Quelle: Irina Borsuchenko/shutterstock.com
Standort
Im Garten hätte die Kleine Traubenhyazinthe gerne einen lehmigen, aber gut durchlässigen Boden, der möglichst frisch sein sollte; er kann aber auch gerne längere Zeit etwas austrocknen, ohne dass die Zwiebelchen dann nicht mehr genug Wasser auftreiben könnten. Im Winter vertragen sie bis zu -34 °C.
Vermehrung
Kleine Traubenhyazinthe vermehrt sich selbst im Gegensatz zur Verwandtschaft nicht mit Tochterzwiebeln, sondern mit reichlich gebildeten Samen. Du kannst die sich mit Selbstaussaat vergrößernden Bestände ab und zu teilen, sobald sie zu groß werden, und die Samen keimen recht zuverlässig.
Verwendung
Frühblüher wie die Kleine Traubenhyazinthe lassen sich im Garten vielfältig im niedrigen Vordergrund von Blumenbeeten und Staudenbeeten oder im Steingarten einsetzen; auch auf Balkon und Terrasse machen sie mit ihren hübschen Blüten in Kästen und Kübeln eine gute Figur.
Schädlinge
Schädlinge und Krankheiten sind bei der Kleinen Traubenhyazinthe eher selten; vor allem bei unzuträglichen Bedingungen wie Überdüngung oder zu feuchter Erde können sie anfällig für Pilzerkrankungen werden. Die gute Nachricht: Schnecken mögen sie nicht so besonders.
Ökologie

Quelle: Thijs de Graaf/shutterstock.com
- Als Bestäuber kommen vor allem Honigbienen und Hummeln, um sich den frühjährlichen Nektar zu holen.
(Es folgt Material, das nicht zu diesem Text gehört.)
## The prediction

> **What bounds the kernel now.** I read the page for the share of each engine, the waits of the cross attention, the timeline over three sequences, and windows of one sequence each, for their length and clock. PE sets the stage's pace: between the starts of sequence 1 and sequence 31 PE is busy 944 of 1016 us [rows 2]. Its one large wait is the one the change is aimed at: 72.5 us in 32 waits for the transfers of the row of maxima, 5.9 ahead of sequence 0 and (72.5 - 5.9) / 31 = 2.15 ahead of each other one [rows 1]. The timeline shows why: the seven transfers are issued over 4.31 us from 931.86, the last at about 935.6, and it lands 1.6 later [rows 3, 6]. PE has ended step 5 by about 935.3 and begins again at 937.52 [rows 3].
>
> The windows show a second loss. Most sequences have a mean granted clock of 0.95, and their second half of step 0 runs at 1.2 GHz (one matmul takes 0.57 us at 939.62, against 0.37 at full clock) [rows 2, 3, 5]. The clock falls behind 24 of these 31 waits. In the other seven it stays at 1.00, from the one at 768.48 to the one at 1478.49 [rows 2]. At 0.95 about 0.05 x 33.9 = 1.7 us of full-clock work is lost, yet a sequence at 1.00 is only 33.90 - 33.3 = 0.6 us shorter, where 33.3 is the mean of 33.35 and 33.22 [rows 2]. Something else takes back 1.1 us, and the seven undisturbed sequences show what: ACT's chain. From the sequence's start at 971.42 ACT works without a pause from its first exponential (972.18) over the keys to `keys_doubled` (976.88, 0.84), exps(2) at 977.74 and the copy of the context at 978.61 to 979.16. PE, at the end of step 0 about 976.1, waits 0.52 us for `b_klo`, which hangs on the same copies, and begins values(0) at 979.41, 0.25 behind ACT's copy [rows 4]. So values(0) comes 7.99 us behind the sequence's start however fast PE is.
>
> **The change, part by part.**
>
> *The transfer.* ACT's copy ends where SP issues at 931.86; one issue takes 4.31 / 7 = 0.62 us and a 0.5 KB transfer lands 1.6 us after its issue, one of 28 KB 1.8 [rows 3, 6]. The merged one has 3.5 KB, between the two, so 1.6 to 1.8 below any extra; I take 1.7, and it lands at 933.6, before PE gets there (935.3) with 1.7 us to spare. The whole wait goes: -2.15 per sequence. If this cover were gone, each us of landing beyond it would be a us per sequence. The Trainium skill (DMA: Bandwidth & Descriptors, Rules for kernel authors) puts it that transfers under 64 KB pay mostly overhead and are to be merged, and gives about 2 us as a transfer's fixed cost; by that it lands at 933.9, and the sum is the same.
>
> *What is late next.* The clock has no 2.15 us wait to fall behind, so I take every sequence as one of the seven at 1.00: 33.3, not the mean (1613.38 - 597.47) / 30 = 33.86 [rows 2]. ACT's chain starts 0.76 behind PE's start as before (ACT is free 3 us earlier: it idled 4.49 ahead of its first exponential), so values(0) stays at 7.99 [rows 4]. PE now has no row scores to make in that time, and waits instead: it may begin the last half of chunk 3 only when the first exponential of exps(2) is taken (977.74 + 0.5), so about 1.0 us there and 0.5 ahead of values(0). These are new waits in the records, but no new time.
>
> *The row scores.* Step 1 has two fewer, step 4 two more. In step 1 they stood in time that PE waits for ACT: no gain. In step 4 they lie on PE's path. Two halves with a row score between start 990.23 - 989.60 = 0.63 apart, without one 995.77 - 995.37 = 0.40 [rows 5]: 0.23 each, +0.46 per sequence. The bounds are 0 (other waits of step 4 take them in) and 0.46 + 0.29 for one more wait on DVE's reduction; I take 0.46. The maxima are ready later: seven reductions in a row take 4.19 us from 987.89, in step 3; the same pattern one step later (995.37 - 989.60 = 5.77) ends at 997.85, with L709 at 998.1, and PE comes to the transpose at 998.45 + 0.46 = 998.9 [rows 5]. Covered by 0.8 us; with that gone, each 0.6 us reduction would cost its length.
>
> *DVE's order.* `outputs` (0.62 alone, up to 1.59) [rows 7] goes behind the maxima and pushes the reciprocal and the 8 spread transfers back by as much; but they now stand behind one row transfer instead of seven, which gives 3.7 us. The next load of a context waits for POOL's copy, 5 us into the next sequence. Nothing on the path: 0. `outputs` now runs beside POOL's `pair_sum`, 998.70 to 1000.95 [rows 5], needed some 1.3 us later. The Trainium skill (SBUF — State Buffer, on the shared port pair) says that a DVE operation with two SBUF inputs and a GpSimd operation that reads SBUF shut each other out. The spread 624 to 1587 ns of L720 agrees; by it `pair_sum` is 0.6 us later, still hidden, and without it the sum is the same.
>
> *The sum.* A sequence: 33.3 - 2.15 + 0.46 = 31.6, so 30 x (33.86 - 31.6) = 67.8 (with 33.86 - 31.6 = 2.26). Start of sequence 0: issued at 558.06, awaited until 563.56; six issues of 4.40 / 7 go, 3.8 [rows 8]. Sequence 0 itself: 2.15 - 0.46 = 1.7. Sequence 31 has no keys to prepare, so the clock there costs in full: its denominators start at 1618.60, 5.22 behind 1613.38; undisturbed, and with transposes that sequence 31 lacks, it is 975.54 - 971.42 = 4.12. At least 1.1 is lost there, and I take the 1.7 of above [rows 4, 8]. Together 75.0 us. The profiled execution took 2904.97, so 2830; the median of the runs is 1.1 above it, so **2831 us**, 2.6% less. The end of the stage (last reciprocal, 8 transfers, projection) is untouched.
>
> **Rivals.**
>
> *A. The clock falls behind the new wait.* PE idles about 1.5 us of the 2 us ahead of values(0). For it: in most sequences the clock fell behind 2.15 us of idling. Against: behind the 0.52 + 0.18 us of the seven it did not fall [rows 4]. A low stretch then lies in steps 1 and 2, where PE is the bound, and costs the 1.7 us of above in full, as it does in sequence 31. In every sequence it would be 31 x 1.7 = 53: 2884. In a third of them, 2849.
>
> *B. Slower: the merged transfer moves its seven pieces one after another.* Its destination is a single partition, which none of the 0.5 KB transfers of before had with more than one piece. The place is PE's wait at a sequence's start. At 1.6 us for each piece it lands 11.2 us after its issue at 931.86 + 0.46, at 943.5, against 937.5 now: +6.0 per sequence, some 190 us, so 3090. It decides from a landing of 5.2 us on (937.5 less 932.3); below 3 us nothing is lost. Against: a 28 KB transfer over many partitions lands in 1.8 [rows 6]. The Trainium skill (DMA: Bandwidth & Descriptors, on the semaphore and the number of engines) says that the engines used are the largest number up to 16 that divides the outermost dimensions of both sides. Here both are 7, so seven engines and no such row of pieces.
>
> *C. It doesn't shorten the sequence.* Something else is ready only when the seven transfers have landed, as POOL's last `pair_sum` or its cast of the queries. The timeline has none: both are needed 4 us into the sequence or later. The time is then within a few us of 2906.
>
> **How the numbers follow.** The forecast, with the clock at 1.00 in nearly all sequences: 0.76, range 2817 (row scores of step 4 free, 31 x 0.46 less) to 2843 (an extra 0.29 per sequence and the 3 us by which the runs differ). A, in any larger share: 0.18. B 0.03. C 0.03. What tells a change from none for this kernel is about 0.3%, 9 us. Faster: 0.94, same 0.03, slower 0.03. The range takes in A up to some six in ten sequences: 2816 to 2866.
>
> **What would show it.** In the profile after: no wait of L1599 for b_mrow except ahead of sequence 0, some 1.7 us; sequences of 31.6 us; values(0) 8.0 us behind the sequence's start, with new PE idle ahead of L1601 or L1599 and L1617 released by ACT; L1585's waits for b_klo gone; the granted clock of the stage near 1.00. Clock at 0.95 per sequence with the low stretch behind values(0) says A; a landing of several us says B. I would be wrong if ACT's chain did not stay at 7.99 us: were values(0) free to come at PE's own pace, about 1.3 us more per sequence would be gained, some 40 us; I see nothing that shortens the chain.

- Den Pollen akquirieren auch Wildbienen aus den kleinen Glöckchen, insbesondere die Gewöhnliche Schmalbiene Lasioglossum calceatum, die bei uns noch relativ häufig zu sehen ist.
- Die nickenden Glöckchen schützen nicht nur das Innere der Blüten vor Feuchtigkeit, sondern helfen bei der Reife auch bei der Ausbreitung: Fallen Regentropfen darauf, so werden die Samen im Inneren davongeschleudert und mit dem Wasser weitertransportiert. Ähnlich funktioniert das mit dem Herausschütteln auch mit dem Wind.
Wissenswertes
- Alla turca war nicht nur in der Musik modern, sondern auch in der Botanik: Die Kleine Traubenhyazinthe wurde in Europa in der Blütezeit des Osmanischen Reiches im 16. und 17. Jahrhundert bekannt und ebenso wie Tulpen, Narzissen und andere Hyazinthengewächse in Mitteleuropa eingeführt.
- Als sogenannte Stinsenpflanzen sind sie ausgewildert und bis heute stellenweise eingebürgert in der Wildnis zu finden. Die Bezeichnung kommt aus dem Friesischen und bezeichnet Steinhäuser, die seinerzeit den besser gestellten Familien vorbehalten waren: Die Häuser verschwanden, aber die Zierpflanzen in den Gärten blieben und haben sich nur begrenzt in der weiteren Umgebung verteilt.
- Die Pflanzen enthalten Glykoside, waren aber als Heilpflanzen nie besonders angesagt.
- Muscari kommt übrigens vom lateinischen muscarium für Moschus; bei dieser Art fehlt allerdings der bei anderen Traubenhyazinthen übliche Geruch. Der Artname botryioides bedeutet traubenartig.